Antitrust and Unfair Competition Law

Competition: Fall 2015, Vol 24, No. 2

EDITOR’S NOTE

Heather S. Tewksbury

Wilmer Cutler Pickering Hale & Dorr LLP

Palo Alto, CA

Dynamically Developing Law & Policy—In California & Beyond.

We start off this issue of Competition with a mini-symposium on the recent In re Cipro Cases I & II. Starting with an analysis by Jordan Elias where he argues that Cipro does what Actavis did not by laying out an authoritative foundation for a rule of reason with "bite." Dylan Carson and Avril Love also address Cipro by considering one of the chief challenges created by the decision with respect to the necessity, but the likely inability, of state courts to determine patent validity. Steven Perry and Sean Howell take a different approach to their analysis by examining the reach of Edwards v. Arthur Andersen LLP in light of Cipro.
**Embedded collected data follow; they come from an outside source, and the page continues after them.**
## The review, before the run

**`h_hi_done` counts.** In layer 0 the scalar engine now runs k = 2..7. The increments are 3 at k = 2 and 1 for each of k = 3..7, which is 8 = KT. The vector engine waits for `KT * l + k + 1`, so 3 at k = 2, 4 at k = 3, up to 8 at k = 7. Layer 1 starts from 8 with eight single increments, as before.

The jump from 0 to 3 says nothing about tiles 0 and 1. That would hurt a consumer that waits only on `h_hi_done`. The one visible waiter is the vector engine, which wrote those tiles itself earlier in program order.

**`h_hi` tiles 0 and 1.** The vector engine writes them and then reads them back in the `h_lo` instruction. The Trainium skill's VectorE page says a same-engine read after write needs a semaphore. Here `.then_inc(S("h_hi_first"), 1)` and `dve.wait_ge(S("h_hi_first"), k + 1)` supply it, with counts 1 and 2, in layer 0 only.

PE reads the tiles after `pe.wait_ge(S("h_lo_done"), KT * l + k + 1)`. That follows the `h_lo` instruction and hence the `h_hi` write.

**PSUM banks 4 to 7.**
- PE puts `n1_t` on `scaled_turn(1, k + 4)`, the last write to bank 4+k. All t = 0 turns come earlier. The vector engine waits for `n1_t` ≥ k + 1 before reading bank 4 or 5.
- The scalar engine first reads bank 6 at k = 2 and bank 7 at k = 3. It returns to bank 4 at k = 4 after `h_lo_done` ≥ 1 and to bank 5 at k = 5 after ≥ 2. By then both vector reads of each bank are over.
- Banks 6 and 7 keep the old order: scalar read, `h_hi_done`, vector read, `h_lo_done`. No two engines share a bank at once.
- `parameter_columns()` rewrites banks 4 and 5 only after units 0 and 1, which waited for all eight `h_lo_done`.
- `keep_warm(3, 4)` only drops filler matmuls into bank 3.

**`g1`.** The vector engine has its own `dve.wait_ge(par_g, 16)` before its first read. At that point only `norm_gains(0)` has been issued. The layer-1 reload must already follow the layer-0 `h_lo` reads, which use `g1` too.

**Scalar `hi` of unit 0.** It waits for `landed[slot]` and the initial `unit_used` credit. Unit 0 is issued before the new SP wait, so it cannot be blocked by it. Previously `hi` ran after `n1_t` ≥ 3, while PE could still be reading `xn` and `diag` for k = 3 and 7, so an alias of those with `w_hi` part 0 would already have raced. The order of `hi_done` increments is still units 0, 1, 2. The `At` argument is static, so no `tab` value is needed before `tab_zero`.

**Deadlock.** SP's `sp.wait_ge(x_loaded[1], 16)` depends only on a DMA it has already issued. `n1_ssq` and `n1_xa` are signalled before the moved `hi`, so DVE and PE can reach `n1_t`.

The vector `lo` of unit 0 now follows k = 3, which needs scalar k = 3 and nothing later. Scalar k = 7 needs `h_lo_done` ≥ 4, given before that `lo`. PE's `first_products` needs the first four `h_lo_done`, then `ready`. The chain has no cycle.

We next have an analysis by Kenneth Field and Douglas Litvack of health care mergers in the era of payment reform. In keeping with our health care theme, David Gringer examines the impact of the Supreme Court’s newly formulated "active market participant" test for state licensing boards in the wake of the North Carolina State Board of Dental Examiners case. Rounding out this area is an insightful article by James Mulcahy and Filemon Carrillo about the Colgate doctrine and how it may apply to the disposable contact lens antitrust litigation.

Jumping from health care to technology is an article by Ryan McCauley, who takes on the Second Circuit’s decision in the Apple e-books case. And Alexandra McDonald, Jason McDonell, and Caroline Mitchell provide an overview of the legal landscape regulating mobile app development and explain how the law and the regulators are working to bring order to the "wild west" of this new world.

David Meyer takes us back to the future with his article that marks the 800th anniversary of the Magna Carta and presents the observation that the Supreme Court has referred to the Magna Carta in more than 200 opinions and has regularly invoked it in deciding antitrust cases. Bringing us back to the fundamental realization of the importance of the antitrust laws is Peter Huston observing that federal antitrust cases have grown increasingly complex, and that exposure to antitrust concepts likely makes certain courts more efficient, and possibly better, at deciding these cases. His article provides a nice platform for Joshua Stokes and Jordan Ludwig’s circuit-by-circuit analysis of the standards for pleading an antitrust conspiracy under Twombly and their conclusion that these standards remain in flux. Lee Berger and Sophie Sung complete this robust discussion on history and procedure with an analysis of the extraterritorial reach of the antitrust laws.

The issue concludes with a piece I drafted with my colleagues Ryan Tansey and Alicia Berenyi where we discuss antitrust compliance programs and the Antitrust Division’s recent steps toward incentivizing corporate compliance.

I would like to thank our authors and editors for all of their efforts in creating a fascinating edition of Competition. And on behalf of the Executive Committee, we would especially like to thank our Section Chair, Tom Dahdouh, for his incredible leadership over the past year!